Comércio otimista com as vendas para o Natal

Vestuário lidera intenção de compras; lojas físicas devem ser as mais procuradas

 

Jorge Guimarães

A poucos dias para o Natal e com horário ampliado, o comércio varejista espera uma semana de vendas aquecidas, visto que o brasileiro sempre deixa tudo para a última hora. É o que aponta a pesquisa realizada pela Federação das Câmaras de Dirigentes Lojistas do Estado de Minas Gerais (FCDL-MG), entre os dias 28 de novembro e 9 de dezembro. Segundo o levantamento, 78,4% dos mineiros irão às compras somente nesta semana que antecede o Natal. Outros 15,7% disseram ter comprado os presentes no mês de novembro e apenas 5,9% afirmaram que vão aproveitar as tradicionais liquidações de janeiro.
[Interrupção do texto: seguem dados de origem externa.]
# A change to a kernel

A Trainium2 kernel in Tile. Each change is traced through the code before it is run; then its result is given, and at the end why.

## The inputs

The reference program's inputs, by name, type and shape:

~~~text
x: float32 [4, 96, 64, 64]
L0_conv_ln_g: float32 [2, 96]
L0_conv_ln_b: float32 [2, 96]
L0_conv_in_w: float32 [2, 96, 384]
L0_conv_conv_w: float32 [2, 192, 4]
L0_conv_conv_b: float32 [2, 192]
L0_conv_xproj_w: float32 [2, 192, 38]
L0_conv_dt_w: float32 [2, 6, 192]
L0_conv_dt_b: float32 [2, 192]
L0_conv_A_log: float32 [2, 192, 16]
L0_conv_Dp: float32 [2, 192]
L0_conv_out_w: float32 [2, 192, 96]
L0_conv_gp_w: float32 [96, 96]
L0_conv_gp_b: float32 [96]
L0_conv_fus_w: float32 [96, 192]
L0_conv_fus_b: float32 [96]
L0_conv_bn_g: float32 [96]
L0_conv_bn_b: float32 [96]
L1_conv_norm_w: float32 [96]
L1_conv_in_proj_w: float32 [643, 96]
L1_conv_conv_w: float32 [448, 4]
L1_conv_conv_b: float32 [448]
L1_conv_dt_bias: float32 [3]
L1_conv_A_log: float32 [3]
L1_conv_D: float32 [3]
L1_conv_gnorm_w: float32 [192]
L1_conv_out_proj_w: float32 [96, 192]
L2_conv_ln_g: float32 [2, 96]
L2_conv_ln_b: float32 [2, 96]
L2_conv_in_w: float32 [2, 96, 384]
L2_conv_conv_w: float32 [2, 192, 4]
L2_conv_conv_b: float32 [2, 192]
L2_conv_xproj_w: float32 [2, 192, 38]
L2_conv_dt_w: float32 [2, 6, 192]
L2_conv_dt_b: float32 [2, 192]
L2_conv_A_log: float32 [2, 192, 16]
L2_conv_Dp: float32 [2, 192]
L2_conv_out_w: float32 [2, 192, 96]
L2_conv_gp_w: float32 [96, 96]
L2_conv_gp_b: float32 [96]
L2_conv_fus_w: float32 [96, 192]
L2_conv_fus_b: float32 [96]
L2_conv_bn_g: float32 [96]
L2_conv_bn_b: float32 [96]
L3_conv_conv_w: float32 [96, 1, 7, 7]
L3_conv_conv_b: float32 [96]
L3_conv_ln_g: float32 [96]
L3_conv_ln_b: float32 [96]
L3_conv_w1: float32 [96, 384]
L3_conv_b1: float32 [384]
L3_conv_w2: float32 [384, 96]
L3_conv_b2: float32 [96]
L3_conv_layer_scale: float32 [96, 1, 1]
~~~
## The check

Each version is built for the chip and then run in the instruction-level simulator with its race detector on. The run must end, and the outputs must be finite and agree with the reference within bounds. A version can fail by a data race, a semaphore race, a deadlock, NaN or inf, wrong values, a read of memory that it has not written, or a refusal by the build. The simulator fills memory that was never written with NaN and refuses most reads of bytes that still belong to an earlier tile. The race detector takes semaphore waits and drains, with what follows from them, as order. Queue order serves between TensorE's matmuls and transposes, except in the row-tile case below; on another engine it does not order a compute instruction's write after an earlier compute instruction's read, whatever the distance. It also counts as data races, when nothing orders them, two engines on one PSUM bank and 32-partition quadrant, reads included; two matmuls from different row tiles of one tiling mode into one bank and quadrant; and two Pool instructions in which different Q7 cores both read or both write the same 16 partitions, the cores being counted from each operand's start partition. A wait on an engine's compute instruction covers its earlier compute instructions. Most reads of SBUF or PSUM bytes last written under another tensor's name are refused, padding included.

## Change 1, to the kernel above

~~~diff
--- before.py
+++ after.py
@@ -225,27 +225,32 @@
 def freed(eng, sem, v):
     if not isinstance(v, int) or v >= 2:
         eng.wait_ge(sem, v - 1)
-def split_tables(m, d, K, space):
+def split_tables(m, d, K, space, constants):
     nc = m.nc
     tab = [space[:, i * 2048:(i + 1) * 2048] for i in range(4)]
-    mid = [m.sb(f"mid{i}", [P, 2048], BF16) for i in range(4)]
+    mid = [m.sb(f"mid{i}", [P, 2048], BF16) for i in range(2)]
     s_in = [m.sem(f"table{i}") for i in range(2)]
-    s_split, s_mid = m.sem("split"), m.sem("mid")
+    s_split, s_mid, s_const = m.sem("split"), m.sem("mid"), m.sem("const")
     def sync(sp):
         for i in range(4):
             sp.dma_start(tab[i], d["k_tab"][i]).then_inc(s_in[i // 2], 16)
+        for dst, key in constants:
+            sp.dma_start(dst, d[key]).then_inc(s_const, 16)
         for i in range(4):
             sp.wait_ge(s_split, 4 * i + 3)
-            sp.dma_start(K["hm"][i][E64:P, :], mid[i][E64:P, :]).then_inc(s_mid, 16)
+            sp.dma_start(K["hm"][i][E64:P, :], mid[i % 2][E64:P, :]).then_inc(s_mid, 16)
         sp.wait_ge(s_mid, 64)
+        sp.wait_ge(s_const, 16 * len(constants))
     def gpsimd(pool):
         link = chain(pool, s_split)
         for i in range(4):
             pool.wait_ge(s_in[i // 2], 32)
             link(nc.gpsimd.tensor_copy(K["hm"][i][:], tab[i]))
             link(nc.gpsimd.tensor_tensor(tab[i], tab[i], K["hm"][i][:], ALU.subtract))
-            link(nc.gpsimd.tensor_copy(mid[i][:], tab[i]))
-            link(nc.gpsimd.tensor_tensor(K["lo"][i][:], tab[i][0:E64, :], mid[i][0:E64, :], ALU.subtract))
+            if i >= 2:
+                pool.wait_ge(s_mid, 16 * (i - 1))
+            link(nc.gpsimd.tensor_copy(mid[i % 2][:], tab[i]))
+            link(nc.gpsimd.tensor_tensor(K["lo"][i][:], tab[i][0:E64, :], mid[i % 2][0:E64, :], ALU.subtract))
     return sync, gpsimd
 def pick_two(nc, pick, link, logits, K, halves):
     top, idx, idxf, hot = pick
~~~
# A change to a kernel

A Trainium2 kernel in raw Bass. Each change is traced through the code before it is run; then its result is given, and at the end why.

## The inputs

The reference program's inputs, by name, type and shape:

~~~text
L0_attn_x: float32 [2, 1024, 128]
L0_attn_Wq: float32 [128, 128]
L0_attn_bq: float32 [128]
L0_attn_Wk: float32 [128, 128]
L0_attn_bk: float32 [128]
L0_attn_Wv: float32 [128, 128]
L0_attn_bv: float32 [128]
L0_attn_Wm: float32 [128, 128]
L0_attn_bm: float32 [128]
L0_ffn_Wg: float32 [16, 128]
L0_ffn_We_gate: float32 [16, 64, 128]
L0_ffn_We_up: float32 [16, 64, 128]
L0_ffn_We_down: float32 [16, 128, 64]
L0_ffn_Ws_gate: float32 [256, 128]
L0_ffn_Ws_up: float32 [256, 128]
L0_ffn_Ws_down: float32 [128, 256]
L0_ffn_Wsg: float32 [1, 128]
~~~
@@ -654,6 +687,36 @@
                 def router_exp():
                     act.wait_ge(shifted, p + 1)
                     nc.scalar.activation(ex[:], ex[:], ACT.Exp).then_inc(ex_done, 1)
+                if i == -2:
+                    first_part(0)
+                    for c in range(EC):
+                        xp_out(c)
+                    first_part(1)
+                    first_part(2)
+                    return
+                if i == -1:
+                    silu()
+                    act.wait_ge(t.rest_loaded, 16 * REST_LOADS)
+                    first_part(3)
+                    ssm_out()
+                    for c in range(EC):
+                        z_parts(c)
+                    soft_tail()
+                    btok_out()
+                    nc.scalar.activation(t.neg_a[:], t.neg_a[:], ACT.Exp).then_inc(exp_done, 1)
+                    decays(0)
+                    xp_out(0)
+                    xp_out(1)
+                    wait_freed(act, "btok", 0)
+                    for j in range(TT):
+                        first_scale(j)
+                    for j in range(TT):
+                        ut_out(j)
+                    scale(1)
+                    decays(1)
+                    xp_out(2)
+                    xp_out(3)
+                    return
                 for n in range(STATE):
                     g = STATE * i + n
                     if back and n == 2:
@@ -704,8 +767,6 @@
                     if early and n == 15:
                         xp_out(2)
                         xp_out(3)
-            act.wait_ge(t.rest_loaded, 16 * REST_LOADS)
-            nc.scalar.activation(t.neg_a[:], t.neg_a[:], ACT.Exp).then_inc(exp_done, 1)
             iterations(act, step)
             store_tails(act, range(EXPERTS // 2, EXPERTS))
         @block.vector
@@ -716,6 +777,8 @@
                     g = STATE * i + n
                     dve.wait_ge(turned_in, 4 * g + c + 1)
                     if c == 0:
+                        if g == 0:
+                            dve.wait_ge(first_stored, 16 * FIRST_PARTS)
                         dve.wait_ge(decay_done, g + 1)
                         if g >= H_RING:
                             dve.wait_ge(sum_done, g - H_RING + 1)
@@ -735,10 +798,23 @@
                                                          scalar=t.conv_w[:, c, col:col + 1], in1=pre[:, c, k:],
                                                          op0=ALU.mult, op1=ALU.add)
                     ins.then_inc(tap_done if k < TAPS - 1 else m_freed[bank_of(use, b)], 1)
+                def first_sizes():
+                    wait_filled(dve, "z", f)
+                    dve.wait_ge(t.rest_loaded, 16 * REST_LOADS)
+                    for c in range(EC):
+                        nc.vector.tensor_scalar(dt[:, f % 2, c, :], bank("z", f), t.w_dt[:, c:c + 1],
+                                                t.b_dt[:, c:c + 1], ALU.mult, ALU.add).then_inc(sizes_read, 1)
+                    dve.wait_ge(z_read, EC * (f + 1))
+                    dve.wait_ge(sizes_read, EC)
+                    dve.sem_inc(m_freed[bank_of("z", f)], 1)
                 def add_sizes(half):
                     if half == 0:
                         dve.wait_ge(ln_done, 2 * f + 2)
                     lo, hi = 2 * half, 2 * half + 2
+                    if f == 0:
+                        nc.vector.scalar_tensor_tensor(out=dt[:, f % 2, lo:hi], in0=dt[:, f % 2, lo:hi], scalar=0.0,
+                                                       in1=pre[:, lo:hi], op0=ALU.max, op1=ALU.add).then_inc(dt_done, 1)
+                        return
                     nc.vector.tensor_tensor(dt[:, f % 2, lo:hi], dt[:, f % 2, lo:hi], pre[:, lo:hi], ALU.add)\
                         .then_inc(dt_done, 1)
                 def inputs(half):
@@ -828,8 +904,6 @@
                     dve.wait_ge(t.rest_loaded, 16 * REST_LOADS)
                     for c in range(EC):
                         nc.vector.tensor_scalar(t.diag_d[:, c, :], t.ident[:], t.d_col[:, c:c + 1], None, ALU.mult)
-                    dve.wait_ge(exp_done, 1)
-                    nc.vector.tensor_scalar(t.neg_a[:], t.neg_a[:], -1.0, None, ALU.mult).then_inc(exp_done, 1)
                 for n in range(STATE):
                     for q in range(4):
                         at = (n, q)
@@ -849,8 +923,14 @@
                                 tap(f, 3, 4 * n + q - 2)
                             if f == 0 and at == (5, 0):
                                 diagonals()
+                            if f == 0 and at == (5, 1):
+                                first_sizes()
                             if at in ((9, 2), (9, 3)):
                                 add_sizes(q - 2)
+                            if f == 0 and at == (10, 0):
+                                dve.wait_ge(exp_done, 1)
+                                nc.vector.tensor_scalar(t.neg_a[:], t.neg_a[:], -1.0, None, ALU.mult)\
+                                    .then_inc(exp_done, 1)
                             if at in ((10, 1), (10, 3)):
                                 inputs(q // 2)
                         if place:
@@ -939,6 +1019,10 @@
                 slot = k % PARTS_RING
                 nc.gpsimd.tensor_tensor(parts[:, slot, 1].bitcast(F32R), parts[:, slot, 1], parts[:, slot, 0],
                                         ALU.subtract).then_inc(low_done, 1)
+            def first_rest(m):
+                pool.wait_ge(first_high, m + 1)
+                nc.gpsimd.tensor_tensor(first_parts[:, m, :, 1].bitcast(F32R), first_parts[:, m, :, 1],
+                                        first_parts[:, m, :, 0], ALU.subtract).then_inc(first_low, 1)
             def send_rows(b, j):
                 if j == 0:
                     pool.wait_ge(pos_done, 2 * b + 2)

O presidente da Câmara de Dirigentes Lojistas (CDL) de Divinópolis, Heider de Freitas, classifica a data como a melhor do ano para o comércio. 

— A expectativa do comércio é grande e espera receber um volume expressivo de consumidores aproveitando o horário especial de funcionamento. Com o valor do tíquete médio dos presentes girando em torno de R$ 275, a expectativa é que a semana será de grande movimentação  no comércio, alavancando a economia local, concretizando o Natal como a melhor data do ano para o varejo — avalia.

Vestuário

Dentre os itens mais citados na pesquisa como opção de presentes, estão vestuário (27,6%), brinquedos (11,2%), calçados (11,2%), eletrônicos (6,0%) e perfumaria (6,0%). Esses produtos, principalmente o primeiro, lideram o ranking na maioria das vezes dada a gama de produtos que atendem todas as classes sociais.

Na cidade, não só os empresários varejistas como também de diversos setores - supermercadistas e de alimentação - estão confiantes nas boas vendas. Para o empresário Júlio Célio Silva, o momento é de fortalecer o comércio na retomada econômica.

— Vivemos momentos difíceis. O pior já passou, mas ainda há muito a recuperar e estamos batalhando para tanto. E essas datas sazonais são ótimas referências para aumentar as vendas e, com isso, se preparar para os três primeiros meses do ano, que, por diversos motivos, são mais fracos em vendas. Eu vejo muito otimismo no meio empresarial e creio que as vendas devem superar as expectativas de cada segmento — avaliou o empresário.

Gastos 

Para o clima de festas não se tornar uma dor de cabeça no futuro, o consumidor tem que se resguardar na hora dos gastos. As compras de última hora podem pesar no bolso, indica o economista Leandro Maia. 

— A melhor opção nessas ocasiões é pesquisar os preços e não comprar por impulso. Se possível, procure dividir as compras entre os familiares e não utilizar muito o cartão de crédito, prefira compras com pagamentos à vista. Senão, o início de ano pode ser bem diferente das festas que estão por vir — explica. 

Amigo oculto

Um dos setores que mais sofreu ao longo da pandemia foi o de prestação de serviços. O empresário do ramo alimentício Rolando Meneses espera um bom movimento para ao longo da semana, principalmente com mais confraternizações de empresas e amigos. 

— Sempre tem empresas que fazem suas festas de fim de ano aqui com a gente. Amigos e familiares também se reúnem para confraternizações. Nesse sentido, esperamos um aumento no movimento, não só antes do Natal, mas se estendendo até o Réveillon — concluiu o empresário.